The Commissioner(A) observed that since the matter of remission of duty on the damaged goods is subjudice before the Tribunal,he refrained from passing any decision on the duty amount as same would be required to be decided in accordance with the decision on remission by the Tribunal. Nonetheless, he passed an order only in respect of penalty and he dropped the same on the ground that adjudicating authority has failed to provide any evidence that inputs were clandestinely removed.

Revenue is in appeal against this order, in particular, regarding dropping of penalty.

The AR submitted that the respondent had not informed the department regarding the loss due to the flood and they had suomoto cleared the damaged input as scrap and, therefore, penalty is rightly imposable.

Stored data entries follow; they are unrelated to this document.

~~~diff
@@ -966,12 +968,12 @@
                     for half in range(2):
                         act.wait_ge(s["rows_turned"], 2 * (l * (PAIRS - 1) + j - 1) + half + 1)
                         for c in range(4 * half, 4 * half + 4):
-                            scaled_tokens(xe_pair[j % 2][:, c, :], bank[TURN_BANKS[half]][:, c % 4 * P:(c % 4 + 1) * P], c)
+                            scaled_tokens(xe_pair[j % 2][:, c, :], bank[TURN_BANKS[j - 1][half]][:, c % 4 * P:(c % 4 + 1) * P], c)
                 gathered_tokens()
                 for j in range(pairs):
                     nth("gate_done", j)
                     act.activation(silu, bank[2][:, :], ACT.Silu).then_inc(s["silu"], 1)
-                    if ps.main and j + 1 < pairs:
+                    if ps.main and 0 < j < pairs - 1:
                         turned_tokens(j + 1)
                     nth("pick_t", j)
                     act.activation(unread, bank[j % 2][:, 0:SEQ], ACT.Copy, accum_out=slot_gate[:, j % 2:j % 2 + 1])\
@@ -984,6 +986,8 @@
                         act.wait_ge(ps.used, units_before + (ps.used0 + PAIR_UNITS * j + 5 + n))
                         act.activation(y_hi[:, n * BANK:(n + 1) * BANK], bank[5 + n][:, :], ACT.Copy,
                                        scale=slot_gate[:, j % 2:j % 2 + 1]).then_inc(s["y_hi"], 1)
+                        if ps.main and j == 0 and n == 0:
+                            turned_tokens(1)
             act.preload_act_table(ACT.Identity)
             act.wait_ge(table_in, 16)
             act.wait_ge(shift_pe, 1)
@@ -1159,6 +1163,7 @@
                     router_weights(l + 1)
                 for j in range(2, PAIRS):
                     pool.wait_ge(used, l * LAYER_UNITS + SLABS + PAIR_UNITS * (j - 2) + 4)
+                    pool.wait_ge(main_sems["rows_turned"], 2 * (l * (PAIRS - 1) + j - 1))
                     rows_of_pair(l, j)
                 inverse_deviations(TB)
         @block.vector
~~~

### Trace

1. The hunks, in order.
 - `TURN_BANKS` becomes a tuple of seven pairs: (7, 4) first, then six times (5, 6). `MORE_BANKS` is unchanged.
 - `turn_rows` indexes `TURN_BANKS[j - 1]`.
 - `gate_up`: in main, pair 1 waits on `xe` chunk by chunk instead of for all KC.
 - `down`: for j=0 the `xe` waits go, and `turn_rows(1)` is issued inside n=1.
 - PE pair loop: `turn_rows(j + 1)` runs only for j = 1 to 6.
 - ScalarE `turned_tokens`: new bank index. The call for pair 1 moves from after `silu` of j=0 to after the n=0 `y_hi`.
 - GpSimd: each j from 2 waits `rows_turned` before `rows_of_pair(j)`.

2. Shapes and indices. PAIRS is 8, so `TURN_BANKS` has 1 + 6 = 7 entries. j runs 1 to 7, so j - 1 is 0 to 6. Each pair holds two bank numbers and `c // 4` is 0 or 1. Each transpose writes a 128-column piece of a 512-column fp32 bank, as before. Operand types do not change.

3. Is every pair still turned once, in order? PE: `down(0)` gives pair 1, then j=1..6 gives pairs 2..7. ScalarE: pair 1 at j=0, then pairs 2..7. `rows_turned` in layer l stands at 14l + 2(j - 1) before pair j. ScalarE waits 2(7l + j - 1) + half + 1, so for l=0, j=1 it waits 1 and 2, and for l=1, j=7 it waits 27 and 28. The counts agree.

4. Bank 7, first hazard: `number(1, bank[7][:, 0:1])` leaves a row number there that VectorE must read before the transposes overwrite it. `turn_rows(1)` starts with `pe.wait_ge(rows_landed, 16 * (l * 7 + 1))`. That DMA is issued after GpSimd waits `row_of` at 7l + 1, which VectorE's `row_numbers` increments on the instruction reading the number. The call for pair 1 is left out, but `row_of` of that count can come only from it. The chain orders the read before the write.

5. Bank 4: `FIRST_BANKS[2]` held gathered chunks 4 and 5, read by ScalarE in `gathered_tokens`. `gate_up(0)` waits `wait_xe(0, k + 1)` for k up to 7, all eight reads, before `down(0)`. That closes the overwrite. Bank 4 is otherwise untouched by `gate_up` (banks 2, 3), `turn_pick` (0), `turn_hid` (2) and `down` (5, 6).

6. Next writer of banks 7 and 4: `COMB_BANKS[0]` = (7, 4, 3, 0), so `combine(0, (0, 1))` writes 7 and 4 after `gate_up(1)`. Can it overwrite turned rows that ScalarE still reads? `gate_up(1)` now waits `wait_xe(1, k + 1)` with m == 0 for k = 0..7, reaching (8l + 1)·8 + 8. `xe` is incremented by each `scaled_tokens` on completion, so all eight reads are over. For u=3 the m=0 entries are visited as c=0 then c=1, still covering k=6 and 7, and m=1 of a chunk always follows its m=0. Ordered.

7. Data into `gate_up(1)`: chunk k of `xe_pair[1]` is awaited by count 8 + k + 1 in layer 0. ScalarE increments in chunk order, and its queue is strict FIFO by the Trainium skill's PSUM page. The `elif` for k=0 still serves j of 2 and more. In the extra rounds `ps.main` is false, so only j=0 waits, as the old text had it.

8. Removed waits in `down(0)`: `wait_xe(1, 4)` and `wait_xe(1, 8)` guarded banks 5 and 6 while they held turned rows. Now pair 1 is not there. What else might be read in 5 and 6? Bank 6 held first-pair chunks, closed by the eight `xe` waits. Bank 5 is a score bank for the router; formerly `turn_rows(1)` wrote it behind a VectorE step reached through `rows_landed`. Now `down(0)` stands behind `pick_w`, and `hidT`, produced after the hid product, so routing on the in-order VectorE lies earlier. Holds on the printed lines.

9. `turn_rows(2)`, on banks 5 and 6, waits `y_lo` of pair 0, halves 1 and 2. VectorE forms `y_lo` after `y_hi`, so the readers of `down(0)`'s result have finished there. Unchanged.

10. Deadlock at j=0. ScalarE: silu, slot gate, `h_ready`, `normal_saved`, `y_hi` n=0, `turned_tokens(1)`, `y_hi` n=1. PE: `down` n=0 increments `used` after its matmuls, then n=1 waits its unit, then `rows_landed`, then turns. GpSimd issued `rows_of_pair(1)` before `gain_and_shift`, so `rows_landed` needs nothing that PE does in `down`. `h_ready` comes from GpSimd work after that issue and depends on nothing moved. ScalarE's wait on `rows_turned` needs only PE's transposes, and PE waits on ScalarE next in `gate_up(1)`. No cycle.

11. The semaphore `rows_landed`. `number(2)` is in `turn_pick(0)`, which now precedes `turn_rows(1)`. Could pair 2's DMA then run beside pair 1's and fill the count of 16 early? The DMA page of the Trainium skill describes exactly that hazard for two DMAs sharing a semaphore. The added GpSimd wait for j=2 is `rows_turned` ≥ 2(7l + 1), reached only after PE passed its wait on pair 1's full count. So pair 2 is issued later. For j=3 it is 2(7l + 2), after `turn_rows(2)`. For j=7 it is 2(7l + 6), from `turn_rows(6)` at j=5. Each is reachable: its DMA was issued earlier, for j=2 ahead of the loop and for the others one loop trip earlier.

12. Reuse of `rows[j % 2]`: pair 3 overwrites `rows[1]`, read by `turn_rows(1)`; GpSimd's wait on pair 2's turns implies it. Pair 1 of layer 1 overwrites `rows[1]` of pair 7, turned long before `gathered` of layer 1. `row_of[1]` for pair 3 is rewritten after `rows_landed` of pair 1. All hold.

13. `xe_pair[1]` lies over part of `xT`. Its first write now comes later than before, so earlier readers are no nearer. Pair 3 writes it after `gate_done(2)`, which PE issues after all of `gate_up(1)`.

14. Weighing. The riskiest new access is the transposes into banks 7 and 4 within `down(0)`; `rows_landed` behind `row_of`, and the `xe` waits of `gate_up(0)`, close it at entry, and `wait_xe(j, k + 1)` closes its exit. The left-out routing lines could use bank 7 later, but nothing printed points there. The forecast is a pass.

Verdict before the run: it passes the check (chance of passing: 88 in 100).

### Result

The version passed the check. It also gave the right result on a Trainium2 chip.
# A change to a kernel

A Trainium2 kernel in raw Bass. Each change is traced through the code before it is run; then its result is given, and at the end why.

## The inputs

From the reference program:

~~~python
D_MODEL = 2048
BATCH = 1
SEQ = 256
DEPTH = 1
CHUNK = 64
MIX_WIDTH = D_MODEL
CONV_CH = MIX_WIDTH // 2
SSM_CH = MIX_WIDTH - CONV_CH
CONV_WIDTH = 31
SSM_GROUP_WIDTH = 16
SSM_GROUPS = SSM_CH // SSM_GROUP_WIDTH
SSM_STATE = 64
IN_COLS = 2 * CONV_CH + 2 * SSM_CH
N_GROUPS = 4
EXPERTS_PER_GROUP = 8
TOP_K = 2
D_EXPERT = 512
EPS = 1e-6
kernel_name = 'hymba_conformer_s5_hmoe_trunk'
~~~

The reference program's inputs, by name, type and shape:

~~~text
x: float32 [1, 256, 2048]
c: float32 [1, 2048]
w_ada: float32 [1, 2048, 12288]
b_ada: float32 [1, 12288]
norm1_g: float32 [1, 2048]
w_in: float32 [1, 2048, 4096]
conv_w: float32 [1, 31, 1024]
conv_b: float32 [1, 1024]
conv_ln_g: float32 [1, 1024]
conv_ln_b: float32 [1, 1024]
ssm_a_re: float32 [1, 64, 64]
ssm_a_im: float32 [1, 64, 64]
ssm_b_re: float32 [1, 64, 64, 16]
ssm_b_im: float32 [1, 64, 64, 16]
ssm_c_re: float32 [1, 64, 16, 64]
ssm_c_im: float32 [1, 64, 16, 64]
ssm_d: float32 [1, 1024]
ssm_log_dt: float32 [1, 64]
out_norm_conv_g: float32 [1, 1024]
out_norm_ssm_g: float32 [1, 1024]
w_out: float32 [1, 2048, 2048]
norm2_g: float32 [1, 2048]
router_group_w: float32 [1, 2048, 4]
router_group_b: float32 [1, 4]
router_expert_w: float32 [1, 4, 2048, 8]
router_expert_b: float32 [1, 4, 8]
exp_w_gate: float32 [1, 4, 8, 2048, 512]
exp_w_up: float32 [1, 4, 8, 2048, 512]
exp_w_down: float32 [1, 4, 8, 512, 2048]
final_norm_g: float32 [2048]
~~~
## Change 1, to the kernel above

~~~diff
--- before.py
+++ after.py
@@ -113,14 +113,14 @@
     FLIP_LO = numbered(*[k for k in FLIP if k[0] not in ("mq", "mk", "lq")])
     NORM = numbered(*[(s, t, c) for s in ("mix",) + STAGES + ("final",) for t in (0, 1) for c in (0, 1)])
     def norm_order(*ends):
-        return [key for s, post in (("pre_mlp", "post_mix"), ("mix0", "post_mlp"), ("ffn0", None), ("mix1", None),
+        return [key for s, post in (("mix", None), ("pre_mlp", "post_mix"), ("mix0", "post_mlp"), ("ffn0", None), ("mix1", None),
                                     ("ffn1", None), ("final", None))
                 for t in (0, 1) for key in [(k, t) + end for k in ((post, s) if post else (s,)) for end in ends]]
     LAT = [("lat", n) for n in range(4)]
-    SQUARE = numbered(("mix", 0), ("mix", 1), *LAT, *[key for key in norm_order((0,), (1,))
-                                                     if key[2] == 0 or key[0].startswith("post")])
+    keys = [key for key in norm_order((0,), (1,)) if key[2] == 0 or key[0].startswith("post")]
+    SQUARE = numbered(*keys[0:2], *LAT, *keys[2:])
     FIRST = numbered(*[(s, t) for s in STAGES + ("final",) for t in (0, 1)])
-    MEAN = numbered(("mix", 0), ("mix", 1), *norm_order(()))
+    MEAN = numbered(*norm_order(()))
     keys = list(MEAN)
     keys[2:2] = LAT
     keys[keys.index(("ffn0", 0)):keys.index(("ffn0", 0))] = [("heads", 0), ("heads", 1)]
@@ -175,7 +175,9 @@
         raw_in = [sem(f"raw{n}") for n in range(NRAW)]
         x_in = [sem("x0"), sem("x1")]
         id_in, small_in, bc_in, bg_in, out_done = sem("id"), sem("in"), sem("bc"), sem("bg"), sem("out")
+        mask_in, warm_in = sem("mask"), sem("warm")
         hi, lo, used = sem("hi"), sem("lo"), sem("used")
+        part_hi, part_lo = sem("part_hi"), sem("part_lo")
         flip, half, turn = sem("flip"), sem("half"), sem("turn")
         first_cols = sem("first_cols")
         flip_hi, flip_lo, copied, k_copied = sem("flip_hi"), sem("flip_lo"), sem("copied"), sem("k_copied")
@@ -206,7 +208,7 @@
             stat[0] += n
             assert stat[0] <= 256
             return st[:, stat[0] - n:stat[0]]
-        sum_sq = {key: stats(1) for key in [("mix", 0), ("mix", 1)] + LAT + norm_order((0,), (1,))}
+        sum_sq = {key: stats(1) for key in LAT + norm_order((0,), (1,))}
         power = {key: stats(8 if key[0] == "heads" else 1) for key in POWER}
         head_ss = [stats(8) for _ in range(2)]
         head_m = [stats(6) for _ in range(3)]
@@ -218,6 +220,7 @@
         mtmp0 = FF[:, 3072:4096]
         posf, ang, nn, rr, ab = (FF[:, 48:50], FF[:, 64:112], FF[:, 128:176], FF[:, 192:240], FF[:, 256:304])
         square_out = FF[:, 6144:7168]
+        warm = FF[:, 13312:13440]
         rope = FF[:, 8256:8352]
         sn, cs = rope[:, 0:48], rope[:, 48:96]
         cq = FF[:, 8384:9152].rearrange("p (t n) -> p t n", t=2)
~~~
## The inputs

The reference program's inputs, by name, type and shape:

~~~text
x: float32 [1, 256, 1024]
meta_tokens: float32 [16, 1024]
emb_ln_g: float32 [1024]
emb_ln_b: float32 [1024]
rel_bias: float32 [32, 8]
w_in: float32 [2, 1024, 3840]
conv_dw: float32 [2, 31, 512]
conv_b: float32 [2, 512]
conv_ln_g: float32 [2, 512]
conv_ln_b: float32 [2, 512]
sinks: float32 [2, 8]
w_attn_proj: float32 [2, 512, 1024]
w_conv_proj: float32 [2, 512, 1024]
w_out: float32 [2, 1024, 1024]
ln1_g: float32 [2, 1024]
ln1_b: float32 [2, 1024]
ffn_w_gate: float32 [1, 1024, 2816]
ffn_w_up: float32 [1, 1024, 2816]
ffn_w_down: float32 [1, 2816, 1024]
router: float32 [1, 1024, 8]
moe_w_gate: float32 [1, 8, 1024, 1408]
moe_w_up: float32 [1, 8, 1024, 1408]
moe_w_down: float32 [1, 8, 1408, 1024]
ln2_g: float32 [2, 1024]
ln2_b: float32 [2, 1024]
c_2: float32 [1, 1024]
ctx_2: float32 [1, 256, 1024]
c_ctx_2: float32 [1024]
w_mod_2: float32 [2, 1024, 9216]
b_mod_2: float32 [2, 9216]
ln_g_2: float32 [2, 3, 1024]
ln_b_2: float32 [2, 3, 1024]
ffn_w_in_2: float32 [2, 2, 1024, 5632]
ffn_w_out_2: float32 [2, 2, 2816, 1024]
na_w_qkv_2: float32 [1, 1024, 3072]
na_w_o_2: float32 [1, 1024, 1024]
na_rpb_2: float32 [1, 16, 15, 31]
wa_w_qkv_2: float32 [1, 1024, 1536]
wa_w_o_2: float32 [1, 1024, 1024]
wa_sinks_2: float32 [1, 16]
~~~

The respondent assessee submitted that the floods of July 2005 in Mumbai is a well known fact and the loss of goods in the floods cannot be construed as clandestine removal and no malafide can be alleged and, therefore, penalty was rightly dropped by the Commr.(A). Furthermore, since the matter of remission claim is pending before the Tribunal, the order of the lower appellate authority is proper. The decision in Varun Coatings - 2014-TIOL-706-CESTAT-MUM is adverted to in support.

The Bench reproduced the findings of the Commissioner (A) and concluded thus -

"…, I find that it is not the case of clandestine removal nor any act on the part of the respondent to defraud the department with intention to evade payment of duty. The goods on which demand was confirmed has not been cleared clandestinely whereas same has been admittedly destroyed in the flood which was beyond the control of the respondent. It is kept in the mind that without any intention of the respondent they have already suffered huge loss because of natural disaster therefore it will be very unfair to ask for penalty on the respondent. In view of my above discussion, I am of the view that the orders of the Ld. Commissioner's (Appeals) are just and legal and I do not fine any infirmity therein. I therefore uphold the orders of the Commissioner (Appeals) and dismiss revenues appeals. CO filed by the respondent is also disposed of accordingly."